(Exercise material)

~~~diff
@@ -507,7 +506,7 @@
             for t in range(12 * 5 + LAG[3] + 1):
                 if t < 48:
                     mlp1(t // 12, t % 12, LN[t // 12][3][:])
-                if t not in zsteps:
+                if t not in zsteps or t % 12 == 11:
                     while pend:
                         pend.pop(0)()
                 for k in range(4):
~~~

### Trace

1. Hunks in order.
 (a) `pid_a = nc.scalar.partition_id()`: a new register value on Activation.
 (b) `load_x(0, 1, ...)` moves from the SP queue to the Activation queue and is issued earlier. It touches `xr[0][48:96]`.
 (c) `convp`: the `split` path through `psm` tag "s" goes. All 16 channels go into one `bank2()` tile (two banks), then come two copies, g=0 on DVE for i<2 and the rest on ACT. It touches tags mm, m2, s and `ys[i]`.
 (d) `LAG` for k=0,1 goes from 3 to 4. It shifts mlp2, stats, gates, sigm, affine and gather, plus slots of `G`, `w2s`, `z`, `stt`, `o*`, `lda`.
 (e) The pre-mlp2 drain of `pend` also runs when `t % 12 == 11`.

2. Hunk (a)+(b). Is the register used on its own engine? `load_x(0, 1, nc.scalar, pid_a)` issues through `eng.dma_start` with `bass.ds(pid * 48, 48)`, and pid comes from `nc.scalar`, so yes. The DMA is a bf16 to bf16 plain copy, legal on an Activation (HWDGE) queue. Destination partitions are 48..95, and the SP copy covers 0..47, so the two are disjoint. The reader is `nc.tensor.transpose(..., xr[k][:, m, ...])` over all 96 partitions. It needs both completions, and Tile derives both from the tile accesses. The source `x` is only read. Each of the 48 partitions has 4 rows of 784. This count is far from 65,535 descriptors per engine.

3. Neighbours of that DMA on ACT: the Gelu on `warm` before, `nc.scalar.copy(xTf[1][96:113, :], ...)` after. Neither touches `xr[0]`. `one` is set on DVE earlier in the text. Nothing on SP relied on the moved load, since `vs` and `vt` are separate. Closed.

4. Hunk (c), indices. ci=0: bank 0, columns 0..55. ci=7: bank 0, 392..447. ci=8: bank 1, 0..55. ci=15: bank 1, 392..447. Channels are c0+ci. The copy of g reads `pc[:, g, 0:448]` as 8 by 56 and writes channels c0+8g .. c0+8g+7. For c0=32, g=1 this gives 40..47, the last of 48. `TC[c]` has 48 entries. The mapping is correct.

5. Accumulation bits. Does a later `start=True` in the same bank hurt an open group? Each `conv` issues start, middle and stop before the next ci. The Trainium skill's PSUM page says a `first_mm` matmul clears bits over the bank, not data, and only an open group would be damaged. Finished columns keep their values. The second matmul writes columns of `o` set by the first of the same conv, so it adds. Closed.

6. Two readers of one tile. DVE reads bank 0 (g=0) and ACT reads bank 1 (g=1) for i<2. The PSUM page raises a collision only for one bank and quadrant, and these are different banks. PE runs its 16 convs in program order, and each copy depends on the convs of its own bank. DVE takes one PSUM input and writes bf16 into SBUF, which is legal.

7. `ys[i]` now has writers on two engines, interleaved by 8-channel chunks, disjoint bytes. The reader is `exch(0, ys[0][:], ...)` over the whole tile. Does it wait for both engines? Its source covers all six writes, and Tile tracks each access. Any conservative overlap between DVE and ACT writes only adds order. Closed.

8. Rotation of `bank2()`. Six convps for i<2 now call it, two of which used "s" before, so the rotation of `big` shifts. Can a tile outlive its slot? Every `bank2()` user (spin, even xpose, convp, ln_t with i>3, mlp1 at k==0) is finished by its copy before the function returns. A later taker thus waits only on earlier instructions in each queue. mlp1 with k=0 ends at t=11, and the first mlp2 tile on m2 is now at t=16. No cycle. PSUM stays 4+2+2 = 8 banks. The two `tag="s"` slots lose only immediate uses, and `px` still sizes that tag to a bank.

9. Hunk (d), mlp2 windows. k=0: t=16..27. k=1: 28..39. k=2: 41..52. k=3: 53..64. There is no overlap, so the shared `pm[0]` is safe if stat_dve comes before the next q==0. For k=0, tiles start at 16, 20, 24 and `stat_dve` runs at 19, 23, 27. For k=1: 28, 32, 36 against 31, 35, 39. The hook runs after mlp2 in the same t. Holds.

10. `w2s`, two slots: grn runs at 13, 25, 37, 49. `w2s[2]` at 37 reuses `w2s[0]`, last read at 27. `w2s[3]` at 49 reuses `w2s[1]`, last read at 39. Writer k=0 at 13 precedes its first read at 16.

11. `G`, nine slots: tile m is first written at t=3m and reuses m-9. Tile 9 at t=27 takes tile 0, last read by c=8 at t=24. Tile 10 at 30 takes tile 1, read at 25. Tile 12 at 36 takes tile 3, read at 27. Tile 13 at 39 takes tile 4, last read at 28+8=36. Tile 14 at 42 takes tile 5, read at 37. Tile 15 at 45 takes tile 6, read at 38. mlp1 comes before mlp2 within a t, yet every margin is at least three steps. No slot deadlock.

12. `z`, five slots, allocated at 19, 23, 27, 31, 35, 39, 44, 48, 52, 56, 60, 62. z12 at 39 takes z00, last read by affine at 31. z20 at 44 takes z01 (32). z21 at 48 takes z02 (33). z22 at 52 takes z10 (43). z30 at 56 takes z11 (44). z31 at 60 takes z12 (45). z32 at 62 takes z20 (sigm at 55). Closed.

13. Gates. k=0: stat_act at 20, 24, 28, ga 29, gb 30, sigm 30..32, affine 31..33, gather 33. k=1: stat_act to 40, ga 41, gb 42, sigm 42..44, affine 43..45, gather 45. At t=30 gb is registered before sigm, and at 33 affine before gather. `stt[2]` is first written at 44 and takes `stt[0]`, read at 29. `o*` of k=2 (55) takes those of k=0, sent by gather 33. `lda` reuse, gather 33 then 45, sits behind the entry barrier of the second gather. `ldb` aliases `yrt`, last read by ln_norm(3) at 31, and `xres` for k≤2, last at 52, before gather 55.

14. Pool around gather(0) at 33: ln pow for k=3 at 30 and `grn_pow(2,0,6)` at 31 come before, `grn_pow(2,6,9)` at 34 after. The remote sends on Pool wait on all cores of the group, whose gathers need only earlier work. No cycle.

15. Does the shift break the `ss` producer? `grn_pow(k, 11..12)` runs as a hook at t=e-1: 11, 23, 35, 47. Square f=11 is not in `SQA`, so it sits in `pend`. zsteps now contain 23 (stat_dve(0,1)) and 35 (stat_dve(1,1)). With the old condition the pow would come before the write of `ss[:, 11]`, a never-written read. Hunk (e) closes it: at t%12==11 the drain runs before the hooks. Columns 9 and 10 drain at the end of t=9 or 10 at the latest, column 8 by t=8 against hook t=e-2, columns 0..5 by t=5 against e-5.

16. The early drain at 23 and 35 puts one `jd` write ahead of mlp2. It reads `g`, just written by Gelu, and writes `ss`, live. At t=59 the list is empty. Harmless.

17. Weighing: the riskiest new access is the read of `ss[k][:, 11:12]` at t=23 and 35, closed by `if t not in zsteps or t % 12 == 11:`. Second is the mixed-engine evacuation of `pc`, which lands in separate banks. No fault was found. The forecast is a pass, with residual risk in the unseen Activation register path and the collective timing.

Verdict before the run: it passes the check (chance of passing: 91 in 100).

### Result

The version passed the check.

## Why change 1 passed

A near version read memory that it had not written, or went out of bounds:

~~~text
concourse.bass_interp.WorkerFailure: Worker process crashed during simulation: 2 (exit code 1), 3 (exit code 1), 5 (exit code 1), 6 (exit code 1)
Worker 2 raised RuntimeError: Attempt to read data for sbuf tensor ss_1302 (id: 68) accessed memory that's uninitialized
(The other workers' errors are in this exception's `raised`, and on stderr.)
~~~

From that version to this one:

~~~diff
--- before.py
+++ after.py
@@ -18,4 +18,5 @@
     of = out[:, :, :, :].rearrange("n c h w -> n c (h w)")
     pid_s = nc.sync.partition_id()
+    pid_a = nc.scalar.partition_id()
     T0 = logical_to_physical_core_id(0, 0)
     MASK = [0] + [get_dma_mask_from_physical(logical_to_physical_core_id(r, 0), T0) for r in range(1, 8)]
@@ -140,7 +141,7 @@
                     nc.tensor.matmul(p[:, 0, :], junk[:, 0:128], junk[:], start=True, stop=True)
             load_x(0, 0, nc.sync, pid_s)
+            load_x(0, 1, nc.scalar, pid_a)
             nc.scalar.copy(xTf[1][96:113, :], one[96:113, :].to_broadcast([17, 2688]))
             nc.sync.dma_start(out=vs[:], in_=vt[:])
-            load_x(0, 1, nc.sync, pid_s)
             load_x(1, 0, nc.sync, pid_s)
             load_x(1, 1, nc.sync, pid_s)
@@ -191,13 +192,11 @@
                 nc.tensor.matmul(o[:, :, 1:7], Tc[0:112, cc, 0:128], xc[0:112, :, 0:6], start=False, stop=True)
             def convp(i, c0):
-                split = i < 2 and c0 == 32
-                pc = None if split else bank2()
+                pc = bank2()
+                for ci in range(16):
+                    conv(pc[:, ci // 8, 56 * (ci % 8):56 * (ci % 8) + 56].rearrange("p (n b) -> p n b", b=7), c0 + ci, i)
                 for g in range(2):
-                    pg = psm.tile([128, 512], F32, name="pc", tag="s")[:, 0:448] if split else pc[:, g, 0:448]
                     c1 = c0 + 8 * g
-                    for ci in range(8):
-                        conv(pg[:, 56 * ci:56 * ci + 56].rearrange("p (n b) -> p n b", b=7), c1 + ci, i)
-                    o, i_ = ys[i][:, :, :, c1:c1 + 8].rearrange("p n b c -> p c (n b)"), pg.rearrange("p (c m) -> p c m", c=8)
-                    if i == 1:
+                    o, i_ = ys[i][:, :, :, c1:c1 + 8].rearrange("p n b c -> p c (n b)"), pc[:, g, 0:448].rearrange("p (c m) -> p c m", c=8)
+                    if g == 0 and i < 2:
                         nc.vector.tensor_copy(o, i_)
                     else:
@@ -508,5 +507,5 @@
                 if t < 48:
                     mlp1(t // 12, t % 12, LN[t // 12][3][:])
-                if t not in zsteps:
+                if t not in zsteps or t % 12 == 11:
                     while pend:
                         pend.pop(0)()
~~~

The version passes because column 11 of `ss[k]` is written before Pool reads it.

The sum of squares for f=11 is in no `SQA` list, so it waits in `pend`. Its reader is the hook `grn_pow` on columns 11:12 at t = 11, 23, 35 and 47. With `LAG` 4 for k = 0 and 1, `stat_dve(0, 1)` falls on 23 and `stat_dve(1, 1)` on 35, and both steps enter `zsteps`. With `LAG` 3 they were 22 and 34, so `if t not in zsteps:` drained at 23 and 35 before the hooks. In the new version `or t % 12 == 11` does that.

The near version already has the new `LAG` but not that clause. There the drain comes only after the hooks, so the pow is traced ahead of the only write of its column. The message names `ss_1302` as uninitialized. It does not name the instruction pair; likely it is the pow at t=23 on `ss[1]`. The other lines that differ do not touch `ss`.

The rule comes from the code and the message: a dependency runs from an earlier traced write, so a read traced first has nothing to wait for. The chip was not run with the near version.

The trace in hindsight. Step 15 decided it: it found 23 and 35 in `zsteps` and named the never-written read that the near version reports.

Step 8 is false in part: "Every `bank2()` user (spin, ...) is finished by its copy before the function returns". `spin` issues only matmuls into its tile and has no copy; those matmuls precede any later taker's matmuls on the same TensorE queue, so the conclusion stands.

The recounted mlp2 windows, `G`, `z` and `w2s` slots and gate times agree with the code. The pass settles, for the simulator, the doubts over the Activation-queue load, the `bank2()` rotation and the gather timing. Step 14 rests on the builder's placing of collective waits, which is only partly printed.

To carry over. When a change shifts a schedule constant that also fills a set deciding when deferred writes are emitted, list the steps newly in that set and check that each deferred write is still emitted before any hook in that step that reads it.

(End Exercise material)
(Exercise material)

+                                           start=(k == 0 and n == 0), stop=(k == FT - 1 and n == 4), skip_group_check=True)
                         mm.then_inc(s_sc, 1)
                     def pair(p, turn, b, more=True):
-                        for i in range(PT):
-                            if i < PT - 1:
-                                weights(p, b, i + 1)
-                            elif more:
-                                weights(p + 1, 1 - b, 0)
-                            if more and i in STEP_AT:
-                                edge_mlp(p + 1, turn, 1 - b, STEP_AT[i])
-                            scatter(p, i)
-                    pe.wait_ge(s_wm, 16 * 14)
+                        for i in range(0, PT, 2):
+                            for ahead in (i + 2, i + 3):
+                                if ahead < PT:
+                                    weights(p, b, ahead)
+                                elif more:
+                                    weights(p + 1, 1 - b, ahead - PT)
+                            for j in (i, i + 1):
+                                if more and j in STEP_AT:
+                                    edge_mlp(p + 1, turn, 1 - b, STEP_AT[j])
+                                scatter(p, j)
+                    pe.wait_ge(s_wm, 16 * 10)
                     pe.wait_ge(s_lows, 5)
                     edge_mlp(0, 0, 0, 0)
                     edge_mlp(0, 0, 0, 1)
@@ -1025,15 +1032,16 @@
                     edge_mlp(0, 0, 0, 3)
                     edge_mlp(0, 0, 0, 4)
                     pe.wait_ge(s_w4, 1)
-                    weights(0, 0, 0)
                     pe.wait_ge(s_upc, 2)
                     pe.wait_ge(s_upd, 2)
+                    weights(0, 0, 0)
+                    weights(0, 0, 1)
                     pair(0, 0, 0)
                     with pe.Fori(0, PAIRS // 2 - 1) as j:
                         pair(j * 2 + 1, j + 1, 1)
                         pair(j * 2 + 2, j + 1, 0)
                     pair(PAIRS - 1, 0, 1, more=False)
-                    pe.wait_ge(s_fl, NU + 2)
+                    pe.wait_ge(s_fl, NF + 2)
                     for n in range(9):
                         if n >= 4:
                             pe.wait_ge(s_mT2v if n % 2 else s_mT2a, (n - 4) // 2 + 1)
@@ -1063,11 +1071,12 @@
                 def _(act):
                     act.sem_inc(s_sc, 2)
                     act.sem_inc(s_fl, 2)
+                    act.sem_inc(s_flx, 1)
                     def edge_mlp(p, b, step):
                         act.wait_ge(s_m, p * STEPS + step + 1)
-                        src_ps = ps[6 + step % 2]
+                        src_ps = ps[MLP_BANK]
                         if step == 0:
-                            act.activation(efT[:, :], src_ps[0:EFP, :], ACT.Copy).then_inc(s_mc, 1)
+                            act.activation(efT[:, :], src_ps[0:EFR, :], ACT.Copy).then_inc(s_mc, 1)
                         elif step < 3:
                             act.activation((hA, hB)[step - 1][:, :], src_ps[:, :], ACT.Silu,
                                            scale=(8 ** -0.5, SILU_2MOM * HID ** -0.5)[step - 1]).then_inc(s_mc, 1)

(End Exercise material)
(Exercise material)

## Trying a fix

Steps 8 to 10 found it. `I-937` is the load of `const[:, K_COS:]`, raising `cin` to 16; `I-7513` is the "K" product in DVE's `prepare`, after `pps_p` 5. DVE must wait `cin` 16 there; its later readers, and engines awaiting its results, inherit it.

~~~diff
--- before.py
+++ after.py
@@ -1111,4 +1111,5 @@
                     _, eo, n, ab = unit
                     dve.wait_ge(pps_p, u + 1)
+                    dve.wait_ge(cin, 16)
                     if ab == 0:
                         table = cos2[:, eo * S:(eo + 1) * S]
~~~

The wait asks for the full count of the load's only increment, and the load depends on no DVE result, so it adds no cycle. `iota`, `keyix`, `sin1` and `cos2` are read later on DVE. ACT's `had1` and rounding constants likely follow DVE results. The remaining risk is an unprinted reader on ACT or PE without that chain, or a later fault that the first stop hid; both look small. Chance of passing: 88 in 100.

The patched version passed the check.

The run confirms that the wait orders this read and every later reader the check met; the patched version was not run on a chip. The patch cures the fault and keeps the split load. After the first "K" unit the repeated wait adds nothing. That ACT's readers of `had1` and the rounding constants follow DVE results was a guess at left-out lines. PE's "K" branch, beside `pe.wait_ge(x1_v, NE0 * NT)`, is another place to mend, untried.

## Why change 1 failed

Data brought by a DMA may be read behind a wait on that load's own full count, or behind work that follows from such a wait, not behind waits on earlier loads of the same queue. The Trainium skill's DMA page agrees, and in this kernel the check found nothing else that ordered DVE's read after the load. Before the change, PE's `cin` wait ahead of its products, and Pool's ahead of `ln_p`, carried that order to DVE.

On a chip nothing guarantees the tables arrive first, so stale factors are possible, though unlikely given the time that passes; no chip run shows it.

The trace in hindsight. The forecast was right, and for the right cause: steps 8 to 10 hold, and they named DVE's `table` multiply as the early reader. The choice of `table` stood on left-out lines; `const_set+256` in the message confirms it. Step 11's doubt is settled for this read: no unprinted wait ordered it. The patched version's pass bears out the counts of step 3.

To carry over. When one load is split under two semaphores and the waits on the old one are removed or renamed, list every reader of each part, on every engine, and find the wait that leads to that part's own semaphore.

(End Exercise material)

Problem requirements:
Only the lines above from the line with "No slot deadlock." to the line with "14. Pool around", those two lines included, should be reproduced exactly.

Answer for this exercise:
11. `G`, nine slots: tile m is first written at t=3m and reuses m-9. Tile 9 at t=27 takes tile 0, last read by c=8 at t=24. Tile 10 at 30 takes tile 1, read at 25. Tile 12 at 36 takes tile 3, read at 27. Tile 13 at 39 takes tile 4, last read at 28+8=36. Tile 14 at 42 takes tile 5, read at 37. Tile 15 at 45 takes tile 6, read at 38. mlp1 comes before mlp2 within a t, yet every margin is at least three steps. No slot deadlock.

12. `z`, five slots, allocated at 19, 23, 27, 31, 35, 39, 44, 48, 52, 56, 60, 62. z12 at 39 takes z00, last read by affine at 31. z20 at 44 takes z01 (32). z21 at 48 takes z02 (33). z22 at 52 takes z10 (43). z30 at 56 takes z11 (44). z31 at 60 takes z12 (45). z32 at 62 takes z20 (sigm at 55). Closed.

13. Gates. k=0: stat_act at 20, 24, 28, ga 29, gb 30, sigm 30..32, affine 31..33, gather 33. k=1: stat_act to 40, ga 41, gb 42, sigm 42..44, affine 43..45, gather 45. At t=30 gb is registered before sigm, and at 33 affine before gather. `stt[2]` is first written at 44 and takes `stt[0]`, read at 29. `o*` of k=2 (55) takes those of k=0, sent by gather 33. `lda` reuse, gather 33 then 45, sits behind the entry barrier of the second gather. `ldb` aliases `yrt`, last read by ln_norm(3) at 31, and `xres` for k≤2, last at 52, before gather 55.

14. Pool around gather(0) at 33: ln pow for k=3 at 30 and `grn_pow(2,0,6)` at 31 come before, `grn_pow(2,6,9)` at 34 after. The remote sends on Pool wait on all cores of the group, whose gathers need only earlier work. No cycle.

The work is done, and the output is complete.